▸ **PROBLEM REQUIREMENTS**:
When you reach the line containing "Verdict before the" in the records below, start copying exactly, and stop once you have copied the line containing "The program has".

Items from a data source
******
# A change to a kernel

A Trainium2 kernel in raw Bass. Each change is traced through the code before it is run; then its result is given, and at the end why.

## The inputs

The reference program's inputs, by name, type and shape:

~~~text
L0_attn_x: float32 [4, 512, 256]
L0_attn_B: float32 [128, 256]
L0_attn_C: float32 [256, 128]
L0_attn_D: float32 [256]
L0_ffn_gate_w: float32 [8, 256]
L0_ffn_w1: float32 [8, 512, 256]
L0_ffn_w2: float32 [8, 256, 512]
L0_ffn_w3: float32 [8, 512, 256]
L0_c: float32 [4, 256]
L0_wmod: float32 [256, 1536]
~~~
******
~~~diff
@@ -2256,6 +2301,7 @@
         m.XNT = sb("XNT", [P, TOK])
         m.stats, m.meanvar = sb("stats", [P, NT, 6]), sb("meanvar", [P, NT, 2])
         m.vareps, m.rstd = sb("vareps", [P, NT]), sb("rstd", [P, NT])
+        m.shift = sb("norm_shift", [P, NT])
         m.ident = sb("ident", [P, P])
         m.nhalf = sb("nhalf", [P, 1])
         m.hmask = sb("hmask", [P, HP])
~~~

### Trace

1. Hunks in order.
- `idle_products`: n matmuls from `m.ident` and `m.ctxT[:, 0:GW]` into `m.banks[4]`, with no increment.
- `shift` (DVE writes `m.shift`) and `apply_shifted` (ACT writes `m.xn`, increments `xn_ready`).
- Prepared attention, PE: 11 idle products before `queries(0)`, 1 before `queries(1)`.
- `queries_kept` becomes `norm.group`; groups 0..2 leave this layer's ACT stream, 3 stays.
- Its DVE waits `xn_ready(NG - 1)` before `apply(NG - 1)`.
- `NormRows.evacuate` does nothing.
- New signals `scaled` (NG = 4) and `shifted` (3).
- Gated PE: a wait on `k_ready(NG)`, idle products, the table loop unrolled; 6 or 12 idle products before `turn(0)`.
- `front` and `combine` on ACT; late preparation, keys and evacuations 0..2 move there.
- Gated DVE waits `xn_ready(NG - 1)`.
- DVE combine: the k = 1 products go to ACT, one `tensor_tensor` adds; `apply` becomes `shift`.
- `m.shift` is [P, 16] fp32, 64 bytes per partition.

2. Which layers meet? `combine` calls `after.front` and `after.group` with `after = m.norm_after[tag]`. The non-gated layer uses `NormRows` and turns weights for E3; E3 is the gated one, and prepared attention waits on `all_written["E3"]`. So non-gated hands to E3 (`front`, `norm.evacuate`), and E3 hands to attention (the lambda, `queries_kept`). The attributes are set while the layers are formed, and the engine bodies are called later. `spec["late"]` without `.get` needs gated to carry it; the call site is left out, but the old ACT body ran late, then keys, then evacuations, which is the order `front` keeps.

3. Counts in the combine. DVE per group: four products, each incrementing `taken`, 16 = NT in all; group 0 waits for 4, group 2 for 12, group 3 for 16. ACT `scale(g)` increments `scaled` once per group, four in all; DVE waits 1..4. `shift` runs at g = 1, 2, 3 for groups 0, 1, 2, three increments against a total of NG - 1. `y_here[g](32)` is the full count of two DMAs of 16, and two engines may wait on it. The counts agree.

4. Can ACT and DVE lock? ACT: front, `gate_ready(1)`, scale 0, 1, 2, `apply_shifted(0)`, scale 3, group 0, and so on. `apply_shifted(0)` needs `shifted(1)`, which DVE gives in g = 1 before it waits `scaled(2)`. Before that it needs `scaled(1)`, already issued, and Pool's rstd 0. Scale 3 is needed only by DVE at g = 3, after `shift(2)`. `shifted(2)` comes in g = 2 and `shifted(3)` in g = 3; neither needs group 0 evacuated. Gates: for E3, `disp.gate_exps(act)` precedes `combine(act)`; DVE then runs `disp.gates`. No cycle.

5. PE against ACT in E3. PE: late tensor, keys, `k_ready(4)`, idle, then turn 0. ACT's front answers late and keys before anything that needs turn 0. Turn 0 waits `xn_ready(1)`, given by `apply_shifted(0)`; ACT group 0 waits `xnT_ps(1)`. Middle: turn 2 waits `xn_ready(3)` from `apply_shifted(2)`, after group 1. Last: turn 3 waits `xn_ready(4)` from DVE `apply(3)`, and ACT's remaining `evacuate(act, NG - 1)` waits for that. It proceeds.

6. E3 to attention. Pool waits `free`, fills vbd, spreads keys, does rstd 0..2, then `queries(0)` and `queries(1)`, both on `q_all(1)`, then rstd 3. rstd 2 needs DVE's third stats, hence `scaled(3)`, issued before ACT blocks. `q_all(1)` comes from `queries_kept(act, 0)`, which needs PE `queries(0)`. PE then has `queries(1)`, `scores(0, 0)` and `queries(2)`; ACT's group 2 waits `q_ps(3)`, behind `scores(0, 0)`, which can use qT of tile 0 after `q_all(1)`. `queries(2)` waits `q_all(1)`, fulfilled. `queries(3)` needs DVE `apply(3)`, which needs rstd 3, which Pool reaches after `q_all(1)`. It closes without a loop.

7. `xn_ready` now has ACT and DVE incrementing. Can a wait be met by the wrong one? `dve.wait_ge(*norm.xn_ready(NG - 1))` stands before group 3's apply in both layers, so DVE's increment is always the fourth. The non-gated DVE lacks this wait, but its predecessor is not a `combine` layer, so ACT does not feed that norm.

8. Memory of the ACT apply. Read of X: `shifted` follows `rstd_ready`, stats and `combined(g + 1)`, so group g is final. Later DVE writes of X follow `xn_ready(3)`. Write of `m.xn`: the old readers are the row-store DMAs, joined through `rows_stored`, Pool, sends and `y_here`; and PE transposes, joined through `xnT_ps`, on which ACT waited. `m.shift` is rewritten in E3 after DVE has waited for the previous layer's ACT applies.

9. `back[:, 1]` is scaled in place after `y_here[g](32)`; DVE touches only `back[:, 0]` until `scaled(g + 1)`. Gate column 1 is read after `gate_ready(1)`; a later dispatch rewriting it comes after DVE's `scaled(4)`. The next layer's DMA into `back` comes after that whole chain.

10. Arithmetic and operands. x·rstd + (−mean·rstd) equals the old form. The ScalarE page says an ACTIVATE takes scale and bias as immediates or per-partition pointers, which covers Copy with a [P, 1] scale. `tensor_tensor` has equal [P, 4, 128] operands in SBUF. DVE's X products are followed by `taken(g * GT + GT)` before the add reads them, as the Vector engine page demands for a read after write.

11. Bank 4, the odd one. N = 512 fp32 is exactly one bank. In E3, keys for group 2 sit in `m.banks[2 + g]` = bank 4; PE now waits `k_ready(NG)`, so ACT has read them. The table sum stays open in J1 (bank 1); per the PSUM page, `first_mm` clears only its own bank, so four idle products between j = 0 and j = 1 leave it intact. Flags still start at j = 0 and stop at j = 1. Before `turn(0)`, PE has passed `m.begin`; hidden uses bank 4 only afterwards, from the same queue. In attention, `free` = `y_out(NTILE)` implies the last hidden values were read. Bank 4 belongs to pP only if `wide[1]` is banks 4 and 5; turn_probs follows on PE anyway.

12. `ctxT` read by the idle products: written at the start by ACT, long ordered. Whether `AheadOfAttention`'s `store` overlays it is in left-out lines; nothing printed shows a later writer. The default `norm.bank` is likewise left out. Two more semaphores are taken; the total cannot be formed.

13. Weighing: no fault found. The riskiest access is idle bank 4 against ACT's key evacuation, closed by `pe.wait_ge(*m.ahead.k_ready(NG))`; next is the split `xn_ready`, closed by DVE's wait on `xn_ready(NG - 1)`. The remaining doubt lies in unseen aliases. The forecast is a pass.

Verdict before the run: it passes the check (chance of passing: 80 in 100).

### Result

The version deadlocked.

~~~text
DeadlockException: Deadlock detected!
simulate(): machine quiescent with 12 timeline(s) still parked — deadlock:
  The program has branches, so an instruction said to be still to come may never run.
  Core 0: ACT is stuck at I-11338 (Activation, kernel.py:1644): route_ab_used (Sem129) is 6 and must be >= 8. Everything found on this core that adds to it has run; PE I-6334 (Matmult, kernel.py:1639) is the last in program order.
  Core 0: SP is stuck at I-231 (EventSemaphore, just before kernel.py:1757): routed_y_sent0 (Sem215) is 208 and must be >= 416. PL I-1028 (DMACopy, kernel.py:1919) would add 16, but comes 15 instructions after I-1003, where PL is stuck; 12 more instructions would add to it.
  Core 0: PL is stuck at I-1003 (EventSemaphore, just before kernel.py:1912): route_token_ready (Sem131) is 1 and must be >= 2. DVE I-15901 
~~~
******
▸ **RESPONSE TO THE EXERCISE**:
Verdict before the run: it passes the check (chance of passing: 80 in 100).

### Result

The version deadlocked.

~~~text
DeadlockException: Deadlock detected!
simulate(): machine quiescent with 12 timeline(s) still parked — deadlock:
  The program has branches, so an instruction said to be still to come may never run.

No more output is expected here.